The USAID-sponsored Health Policy Plus (HP+) project has identified and helped governments promote innovative ways to mobilize domestic resources for family planning in pursuit of FP2020 and FP2030 targets. The range of strategies employed include advocating for increased country investments in family planning to accelerate socio-economic development, promoting matching contributions from federal and local governments, and leveraging partnerships through the Global Financing Facility to mobilize additional funds. Sustainability is a core concern of resource mobilization efforts. To secure long-term funding, improve responsiveness of services, and increase equitable access, HP+ has helped countries integrate their family planning programs into universal health coverage schemes and find ways to improve the choice of methods. In addition, performance-based reimbursement mechanisms that encourage better counseling are central to tackling method failure, side-effects, and health concerns as a reason for discontinuation. Nevertheless, the public sector response will not be enough, and countries will need to increasingly rely on the private sector to deliver low-cost responsive family planning services, which can help reduce discontinuation.

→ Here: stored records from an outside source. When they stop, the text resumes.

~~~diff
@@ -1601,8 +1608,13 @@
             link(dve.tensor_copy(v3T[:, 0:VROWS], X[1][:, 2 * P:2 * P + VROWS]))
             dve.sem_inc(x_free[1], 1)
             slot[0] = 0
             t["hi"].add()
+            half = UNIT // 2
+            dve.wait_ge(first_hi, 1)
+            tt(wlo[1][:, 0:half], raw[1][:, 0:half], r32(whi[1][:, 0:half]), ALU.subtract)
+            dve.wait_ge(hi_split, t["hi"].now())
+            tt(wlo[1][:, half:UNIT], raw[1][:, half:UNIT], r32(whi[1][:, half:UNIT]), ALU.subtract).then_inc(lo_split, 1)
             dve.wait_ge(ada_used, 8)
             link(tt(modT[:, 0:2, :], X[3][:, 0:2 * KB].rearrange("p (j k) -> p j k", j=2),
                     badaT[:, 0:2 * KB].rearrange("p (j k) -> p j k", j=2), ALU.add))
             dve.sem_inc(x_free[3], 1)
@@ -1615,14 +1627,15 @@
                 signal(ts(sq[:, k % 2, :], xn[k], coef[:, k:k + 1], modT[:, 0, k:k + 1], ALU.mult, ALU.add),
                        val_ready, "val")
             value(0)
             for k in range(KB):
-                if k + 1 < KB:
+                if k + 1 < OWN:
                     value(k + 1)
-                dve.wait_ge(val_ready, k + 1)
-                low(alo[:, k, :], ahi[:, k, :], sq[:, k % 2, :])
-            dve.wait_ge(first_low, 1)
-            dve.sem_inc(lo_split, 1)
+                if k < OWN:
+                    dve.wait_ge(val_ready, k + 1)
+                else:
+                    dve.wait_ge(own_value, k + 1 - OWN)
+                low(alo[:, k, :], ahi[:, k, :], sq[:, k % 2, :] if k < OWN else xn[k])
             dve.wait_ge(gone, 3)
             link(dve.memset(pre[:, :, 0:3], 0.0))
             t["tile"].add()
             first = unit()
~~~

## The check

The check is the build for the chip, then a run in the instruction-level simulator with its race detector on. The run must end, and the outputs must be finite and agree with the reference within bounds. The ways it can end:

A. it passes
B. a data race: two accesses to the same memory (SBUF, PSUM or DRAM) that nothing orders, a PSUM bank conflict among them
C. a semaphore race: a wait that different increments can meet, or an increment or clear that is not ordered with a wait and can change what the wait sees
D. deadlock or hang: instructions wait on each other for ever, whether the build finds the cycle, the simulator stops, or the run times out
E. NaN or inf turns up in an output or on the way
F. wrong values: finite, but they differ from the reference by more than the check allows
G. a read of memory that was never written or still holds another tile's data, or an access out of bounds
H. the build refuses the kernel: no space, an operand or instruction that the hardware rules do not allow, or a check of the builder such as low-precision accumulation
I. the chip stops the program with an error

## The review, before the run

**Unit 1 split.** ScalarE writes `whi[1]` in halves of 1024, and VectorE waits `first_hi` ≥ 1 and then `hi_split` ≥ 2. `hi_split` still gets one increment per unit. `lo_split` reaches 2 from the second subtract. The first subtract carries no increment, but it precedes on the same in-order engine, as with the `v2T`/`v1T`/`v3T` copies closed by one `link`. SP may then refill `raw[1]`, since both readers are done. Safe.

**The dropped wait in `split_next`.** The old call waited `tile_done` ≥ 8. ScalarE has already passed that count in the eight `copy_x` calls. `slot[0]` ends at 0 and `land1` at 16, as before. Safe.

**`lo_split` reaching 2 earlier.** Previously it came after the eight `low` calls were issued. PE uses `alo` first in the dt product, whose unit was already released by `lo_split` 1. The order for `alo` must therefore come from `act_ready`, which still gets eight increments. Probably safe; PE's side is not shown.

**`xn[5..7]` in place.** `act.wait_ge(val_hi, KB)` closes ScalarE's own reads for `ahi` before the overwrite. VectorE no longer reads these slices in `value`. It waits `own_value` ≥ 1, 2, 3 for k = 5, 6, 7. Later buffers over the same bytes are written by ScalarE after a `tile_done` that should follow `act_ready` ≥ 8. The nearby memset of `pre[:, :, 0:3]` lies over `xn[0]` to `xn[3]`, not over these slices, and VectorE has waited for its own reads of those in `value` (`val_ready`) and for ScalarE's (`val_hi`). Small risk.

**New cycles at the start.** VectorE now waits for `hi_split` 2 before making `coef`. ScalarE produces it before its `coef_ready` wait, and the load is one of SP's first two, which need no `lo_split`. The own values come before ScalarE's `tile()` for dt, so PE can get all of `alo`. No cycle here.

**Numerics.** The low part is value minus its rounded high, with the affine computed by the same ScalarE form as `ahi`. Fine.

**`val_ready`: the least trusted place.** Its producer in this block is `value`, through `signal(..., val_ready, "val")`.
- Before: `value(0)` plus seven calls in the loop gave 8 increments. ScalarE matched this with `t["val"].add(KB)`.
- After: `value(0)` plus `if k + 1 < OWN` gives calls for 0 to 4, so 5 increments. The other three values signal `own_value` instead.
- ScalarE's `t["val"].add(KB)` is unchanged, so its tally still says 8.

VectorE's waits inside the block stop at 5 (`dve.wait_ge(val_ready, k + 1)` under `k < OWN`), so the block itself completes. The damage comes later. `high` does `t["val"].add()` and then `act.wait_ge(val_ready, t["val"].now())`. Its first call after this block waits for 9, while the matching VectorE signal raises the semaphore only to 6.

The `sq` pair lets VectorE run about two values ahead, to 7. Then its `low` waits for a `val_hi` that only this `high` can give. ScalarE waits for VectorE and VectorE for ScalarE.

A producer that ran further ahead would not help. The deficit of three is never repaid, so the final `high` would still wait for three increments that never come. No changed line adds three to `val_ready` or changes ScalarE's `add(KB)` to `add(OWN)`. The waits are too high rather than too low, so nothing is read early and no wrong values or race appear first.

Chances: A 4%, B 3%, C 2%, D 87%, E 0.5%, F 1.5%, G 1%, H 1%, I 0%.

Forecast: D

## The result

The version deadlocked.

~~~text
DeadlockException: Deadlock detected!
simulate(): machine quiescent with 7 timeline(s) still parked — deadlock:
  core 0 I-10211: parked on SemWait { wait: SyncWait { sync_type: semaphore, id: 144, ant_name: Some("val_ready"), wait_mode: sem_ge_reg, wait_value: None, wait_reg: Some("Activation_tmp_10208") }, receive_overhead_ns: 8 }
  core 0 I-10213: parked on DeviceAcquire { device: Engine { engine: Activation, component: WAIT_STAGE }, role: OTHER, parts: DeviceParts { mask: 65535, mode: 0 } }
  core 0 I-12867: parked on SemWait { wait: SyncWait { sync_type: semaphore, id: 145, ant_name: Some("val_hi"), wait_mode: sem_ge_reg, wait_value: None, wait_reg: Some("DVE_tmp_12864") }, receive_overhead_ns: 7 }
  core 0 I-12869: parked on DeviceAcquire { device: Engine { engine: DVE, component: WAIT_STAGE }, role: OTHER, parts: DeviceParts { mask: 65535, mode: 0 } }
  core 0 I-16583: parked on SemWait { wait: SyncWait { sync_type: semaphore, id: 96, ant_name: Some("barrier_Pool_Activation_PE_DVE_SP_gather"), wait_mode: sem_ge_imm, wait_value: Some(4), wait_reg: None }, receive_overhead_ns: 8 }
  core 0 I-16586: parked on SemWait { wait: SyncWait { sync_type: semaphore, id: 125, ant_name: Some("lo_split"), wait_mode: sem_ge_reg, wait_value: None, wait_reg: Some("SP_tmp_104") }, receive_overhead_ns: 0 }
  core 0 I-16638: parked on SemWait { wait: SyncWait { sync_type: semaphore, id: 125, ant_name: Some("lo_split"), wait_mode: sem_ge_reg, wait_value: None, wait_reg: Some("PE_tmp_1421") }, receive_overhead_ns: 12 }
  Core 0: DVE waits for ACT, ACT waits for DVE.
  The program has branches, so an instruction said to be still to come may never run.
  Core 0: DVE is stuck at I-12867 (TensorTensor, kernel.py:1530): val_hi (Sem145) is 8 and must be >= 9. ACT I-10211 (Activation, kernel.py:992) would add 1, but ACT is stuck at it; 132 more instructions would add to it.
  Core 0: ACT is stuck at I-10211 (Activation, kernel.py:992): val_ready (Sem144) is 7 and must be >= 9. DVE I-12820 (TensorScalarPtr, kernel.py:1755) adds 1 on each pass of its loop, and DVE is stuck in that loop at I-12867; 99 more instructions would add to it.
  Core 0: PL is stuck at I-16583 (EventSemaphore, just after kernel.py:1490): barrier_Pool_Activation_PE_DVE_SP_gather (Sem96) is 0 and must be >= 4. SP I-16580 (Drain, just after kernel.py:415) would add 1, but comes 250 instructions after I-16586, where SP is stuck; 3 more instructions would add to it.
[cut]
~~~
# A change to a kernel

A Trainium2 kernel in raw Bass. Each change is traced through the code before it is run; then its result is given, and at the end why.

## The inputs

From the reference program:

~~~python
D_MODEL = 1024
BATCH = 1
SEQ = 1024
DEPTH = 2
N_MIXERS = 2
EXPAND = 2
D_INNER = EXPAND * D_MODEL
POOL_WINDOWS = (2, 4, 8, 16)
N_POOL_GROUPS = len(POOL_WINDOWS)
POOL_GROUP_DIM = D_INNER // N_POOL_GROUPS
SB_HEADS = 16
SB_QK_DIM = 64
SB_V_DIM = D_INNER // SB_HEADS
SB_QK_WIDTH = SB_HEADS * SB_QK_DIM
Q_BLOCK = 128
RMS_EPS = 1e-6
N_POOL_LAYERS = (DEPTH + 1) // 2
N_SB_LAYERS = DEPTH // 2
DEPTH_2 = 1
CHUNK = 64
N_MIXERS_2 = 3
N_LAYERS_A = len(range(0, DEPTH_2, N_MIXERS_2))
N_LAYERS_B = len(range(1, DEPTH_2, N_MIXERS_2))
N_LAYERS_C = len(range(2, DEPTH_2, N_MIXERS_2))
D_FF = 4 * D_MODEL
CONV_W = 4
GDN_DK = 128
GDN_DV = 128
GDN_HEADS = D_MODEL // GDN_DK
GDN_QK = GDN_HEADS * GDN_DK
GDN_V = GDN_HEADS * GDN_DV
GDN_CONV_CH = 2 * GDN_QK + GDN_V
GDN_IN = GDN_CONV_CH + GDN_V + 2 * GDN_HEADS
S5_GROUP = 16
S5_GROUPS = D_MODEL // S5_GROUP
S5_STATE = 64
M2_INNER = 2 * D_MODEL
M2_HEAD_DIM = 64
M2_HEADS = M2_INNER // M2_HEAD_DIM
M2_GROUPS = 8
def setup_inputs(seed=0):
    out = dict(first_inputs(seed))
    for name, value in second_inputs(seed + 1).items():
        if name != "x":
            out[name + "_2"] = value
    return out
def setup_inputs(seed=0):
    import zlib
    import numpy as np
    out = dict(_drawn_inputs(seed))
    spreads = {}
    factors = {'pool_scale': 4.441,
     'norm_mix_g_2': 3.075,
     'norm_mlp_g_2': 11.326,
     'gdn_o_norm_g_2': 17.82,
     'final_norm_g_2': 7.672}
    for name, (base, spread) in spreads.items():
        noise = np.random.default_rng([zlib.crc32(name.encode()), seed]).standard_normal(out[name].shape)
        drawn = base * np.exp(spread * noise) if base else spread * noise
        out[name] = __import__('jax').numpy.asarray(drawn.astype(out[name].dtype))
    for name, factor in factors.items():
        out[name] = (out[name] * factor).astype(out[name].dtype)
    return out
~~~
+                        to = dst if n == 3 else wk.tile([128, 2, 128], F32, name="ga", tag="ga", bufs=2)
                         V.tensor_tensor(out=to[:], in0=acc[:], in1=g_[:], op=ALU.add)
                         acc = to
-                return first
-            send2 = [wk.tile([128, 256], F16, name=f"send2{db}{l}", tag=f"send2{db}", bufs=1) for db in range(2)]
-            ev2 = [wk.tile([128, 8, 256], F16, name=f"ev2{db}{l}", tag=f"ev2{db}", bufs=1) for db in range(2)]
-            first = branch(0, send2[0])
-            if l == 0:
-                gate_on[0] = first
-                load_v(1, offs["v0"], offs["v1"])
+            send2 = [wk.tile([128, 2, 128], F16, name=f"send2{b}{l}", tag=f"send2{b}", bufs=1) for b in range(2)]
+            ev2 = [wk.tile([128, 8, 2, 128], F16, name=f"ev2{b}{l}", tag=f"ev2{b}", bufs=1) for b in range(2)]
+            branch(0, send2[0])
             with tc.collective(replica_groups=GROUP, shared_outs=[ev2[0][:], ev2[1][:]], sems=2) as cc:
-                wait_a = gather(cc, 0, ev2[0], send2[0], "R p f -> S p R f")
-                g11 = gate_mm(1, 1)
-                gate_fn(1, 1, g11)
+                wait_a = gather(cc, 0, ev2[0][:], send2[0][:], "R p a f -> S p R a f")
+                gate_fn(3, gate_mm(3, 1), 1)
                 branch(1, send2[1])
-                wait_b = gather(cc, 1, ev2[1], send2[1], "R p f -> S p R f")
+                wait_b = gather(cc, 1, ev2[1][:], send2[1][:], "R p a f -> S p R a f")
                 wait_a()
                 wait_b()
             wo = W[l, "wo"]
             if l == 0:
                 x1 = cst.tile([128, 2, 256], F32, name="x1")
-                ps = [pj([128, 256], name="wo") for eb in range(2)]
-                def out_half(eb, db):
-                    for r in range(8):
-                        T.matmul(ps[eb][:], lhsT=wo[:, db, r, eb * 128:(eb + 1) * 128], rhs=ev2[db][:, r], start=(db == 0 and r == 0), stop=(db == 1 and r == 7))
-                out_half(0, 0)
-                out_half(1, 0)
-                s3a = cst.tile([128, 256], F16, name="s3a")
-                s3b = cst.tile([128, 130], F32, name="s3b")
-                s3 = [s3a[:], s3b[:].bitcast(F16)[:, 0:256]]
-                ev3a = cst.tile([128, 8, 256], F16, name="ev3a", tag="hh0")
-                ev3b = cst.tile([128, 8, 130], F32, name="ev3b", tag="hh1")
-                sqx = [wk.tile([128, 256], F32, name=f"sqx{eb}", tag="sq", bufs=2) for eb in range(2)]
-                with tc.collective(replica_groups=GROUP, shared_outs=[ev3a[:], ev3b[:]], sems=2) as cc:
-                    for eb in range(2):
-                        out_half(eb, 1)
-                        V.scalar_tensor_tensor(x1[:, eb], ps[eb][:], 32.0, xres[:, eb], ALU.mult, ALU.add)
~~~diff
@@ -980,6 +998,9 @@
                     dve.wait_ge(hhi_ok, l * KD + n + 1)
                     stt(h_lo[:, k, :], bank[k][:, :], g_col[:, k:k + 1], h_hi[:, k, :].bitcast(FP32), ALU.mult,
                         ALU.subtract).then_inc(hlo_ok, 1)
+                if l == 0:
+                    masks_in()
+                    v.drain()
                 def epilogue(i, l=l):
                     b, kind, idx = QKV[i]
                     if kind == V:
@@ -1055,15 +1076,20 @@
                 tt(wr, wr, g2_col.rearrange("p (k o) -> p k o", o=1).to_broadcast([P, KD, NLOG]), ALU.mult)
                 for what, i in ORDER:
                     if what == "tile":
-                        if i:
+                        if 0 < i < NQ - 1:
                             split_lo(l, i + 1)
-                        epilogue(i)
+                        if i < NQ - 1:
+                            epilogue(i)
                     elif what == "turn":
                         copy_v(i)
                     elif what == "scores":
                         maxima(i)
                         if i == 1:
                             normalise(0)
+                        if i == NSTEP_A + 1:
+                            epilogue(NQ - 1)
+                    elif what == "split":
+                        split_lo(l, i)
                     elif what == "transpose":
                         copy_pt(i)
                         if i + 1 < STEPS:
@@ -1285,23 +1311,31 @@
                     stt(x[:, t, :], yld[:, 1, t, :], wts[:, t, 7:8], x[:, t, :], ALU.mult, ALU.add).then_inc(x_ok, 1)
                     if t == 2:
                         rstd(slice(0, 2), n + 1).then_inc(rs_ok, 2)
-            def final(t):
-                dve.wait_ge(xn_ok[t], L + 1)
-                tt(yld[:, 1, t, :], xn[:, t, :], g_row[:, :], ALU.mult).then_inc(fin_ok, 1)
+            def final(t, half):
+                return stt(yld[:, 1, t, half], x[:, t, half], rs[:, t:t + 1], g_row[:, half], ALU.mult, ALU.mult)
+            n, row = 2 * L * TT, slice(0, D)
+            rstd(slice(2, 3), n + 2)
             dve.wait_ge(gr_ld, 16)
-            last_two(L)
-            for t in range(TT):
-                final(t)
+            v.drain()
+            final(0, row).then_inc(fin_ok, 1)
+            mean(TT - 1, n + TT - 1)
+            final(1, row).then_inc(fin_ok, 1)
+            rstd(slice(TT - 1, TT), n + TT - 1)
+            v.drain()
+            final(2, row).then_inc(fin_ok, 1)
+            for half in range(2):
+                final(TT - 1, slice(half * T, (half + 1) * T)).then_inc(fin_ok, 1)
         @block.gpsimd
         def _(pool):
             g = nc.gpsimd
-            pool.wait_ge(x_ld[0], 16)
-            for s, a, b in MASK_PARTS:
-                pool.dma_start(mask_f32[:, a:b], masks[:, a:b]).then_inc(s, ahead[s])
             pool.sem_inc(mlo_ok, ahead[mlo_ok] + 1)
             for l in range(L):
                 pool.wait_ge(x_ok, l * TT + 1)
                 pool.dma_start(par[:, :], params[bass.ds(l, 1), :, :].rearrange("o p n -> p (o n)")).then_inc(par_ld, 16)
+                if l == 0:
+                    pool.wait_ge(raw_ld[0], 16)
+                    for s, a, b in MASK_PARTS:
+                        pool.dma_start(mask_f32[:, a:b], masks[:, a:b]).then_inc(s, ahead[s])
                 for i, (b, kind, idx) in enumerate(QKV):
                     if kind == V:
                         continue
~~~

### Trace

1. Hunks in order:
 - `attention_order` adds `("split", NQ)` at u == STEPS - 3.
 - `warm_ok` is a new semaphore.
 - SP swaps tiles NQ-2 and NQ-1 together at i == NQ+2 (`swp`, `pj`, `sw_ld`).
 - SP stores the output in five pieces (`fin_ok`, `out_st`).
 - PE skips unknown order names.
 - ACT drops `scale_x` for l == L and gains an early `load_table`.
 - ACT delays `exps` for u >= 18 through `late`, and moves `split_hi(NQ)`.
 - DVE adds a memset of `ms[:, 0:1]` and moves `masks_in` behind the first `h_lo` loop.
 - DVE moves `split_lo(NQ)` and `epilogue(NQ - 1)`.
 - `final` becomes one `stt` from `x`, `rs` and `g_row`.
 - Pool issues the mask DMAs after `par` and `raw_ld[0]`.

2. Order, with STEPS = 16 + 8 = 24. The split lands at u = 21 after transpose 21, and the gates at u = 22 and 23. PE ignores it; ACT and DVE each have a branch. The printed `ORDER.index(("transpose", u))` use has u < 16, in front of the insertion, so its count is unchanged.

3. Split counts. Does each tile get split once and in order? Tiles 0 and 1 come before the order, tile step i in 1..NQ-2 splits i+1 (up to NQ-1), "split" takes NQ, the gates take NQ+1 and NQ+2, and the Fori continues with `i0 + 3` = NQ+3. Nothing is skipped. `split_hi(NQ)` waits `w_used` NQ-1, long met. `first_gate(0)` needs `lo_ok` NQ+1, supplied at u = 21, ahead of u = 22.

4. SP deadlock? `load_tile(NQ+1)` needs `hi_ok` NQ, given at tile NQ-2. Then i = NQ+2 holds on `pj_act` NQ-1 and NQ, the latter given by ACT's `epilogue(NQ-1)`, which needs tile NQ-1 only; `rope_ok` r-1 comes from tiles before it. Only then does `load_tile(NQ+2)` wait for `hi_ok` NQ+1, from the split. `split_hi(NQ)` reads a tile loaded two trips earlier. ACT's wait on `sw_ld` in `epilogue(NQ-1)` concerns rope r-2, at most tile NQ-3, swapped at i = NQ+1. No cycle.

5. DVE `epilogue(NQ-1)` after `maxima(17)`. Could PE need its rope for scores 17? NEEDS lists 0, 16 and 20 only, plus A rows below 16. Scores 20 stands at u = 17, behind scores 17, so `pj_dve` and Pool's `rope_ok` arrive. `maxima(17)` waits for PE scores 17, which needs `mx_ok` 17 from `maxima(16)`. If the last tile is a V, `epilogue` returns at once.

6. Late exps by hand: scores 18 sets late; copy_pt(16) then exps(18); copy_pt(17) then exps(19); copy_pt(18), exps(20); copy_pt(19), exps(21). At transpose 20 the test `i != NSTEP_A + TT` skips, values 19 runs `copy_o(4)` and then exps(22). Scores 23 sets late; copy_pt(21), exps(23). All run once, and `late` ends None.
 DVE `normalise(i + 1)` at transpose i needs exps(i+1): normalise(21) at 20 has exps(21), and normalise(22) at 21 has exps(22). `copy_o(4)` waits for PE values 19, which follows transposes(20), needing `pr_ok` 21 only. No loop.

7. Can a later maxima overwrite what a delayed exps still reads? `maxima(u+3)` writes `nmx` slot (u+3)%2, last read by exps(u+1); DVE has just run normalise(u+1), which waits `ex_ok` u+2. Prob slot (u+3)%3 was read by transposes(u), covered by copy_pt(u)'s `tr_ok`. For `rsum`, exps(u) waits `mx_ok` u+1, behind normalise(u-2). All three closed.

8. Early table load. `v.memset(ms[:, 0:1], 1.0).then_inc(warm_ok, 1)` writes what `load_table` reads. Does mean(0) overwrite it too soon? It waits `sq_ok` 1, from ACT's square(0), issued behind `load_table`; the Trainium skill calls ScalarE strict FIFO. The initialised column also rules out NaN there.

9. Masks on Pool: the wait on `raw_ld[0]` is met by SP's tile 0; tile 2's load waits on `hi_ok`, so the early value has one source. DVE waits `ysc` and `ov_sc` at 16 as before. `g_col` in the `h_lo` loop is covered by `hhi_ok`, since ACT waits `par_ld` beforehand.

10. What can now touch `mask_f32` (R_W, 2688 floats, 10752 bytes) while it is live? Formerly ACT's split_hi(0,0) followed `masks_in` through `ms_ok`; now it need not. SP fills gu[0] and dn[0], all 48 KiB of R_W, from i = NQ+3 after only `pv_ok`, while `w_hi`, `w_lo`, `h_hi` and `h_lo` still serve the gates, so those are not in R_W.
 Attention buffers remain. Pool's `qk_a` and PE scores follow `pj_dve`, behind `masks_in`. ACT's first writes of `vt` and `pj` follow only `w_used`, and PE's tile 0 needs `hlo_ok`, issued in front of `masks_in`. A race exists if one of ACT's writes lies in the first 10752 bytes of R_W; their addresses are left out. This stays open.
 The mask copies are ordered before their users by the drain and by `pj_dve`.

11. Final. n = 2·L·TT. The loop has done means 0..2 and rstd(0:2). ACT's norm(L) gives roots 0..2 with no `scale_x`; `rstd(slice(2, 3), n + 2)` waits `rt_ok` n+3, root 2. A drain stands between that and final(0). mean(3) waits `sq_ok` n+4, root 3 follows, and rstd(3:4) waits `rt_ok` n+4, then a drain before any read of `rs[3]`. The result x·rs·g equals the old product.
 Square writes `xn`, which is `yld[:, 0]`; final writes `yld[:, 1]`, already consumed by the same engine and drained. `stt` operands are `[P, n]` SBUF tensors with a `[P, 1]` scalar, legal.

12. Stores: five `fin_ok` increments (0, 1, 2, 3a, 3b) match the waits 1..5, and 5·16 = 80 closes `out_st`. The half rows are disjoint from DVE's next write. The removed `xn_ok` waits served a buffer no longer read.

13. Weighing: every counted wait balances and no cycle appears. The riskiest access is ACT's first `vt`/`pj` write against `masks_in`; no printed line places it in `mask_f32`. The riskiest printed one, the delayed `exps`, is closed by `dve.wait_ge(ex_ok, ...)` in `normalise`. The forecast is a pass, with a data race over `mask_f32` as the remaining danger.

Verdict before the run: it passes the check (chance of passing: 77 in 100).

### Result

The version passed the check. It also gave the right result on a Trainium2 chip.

HP + has increasingly pushed thinking on how to improve coordinated public and private efforts to deliver equitable family planning services. Attention is being placed on extending blended financing mechanisms whereby public and philanthropic funds are used to make private sector investments in family planning more attractive. In addition, private sector market shaping through well-established regulatory frameworks and fiscal incentives can help respond to gaps in service provision for women and couples that can afford to pay privately, thus better targeting scarce public resources to improve quality service and method choice to prevent contraceptive discontinuation among those less well-off.
We urgently need to better understand pathways on how fair and efficient health financing can help tackle contraceptive discontinuation. While in the next few years the focus might be on how to weather macroeconomic instability to maintain family planning financing levels and sustain gains in modern contraceptive prevalence rate, the longer-term focus on adequate financing for program efforts — especially commodities — will remain a priority and is key to reducing discontinuation as we approach the 2030 deadline for the SDGs agenda.
Palladium’s Paul Abonyo is a health finance officer for the USAID-funded Health Policy Plus (HP+) project based in Kenya. Atamandike Chingwanda, also with Palladium and working on HP+, is a health economist based in Malawi. Eduardo Gonzalez-Pier is a health economist and senior technical director for health financing at Palladium and is based in Washington DC.